Fleecy - does your DH know that OM is still in your life?

OP posts:
PfftTheMagicDragon · 03/12/2010 10:14

It's hard? Of course it's hard! It should be hard! Of course, it should never have been easy in the first place, betraying your family for some fun on the side. And with a charmer of a man who wants to carry things on. Wow - his wife is a lucky woman Hmm

In your last post, you talk about your history with this man, your feelings as if they are this animal that cannot be tamed, a ball of emotions that have over taken you, the fact that your feelings for this man were not acknowledged somehow validating how you have acted.

This is bollocks.

You made a choice to do what you did. You are a grown woman, not some pathetic creature in a romcom, at the mercy of their emotions. If you wanted to have something with this man, then you could have. But you should have finished things with your husband first. Didn't want to? Well then, maybe these "feelings" weren't so important.

STOP attaching mystery and romance and history to your feelings for this man and accept what you have done for the sordid and cheap thing that it is.

Tell your husband and give him the choice of controlling the relationship.

PfftTheMagicDragon · 03/12/2010 10:16

When your husband finds out, you won't be thinking about the hugeness of your feelings, or what a history you have with this man. You will see the reality of what has happened, everything will be clear and you will realise.
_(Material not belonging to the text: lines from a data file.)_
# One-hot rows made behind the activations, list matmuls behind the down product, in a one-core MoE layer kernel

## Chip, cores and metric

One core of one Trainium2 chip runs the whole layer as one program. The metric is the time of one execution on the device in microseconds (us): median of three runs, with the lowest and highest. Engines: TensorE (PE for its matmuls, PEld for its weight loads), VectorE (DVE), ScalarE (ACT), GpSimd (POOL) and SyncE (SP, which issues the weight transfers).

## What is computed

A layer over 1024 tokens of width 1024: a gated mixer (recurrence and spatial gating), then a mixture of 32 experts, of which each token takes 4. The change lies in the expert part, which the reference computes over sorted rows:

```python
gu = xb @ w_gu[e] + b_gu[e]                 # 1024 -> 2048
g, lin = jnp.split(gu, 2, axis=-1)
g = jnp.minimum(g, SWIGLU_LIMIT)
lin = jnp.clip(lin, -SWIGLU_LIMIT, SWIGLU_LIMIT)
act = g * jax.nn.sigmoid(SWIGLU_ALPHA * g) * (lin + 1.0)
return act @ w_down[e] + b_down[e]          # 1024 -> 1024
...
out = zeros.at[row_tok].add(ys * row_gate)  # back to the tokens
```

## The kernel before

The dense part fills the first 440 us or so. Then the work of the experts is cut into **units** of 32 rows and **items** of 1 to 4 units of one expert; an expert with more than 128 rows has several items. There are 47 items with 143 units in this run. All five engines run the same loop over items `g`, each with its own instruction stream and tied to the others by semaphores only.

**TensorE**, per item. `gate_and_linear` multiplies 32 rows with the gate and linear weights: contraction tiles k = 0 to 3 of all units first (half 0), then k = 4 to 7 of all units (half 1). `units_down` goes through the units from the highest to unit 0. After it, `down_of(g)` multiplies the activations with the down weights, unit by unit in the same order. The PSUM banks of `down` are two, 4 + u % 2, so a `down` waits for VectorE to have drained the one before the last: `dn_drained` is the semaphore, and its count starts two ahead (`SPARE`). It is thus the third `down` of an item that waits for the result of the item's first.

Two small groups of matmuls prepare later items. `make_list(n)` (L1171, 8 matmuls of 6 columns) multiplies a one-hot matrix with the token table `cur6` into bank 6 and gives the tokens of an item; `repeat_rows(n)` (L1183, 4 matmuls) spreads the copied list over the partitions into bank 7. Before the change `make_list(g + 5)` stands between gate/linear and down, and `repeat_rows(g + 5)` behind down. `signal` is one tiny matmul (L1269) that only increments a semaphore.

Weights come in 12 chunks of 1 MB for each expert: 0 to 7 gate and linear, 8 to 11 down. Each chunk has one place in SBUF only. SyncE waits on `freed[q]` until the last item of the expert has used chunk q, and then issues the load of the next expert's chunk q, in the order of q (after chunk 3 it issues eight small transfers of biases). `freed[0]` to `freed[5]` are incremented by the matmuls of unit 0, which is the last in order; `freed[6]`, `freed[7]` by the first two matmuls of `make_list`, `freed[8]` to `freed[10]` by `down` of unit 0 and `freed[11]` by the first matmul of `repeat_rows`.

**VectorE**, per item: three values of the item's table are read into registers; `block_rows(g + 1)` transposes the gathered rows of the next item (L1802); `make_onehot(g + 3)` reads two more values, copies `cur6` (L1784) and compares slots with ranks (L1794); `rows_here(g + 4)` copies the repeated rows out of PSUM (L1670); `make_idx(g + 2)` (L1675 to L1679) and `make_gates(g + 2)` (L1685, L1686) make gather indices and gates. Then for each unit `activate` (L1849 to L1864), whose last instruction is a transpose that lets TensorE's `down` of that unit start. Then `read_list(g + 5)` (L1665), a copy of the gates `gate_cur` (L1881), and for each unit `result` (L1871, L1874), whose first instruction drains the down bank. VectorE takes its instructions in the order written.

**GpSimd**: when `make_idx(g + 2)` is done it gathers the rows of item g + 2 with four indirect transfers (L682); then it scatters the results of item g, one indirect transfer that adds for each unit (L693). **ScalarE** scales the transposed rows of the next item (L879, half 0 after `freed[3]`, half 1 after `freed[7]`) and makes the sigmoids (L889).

itsreallytheend · 03/12/2010 10:22

Yes, I know all that too pfft. You are very right. Is why I am forging ahead with this being an end to it all.

OP posts:
proudnscary · 03/12/2010 11:04

Arrggh lost long post.

Listen to me and Pfft. Because if you don't you will 100% regret it.

It's very simple. Imagine your children telling you when they are adults how utterly devastating it was when you and dh split up and how it's affected all their other relationships. How they can never get those years back and can't forgive you for that.

If you were in a deeply unhappy marriage or an abusive situation I wouldn't write such harsh words. But in your case, there are no 'excuses' for destablising their lives.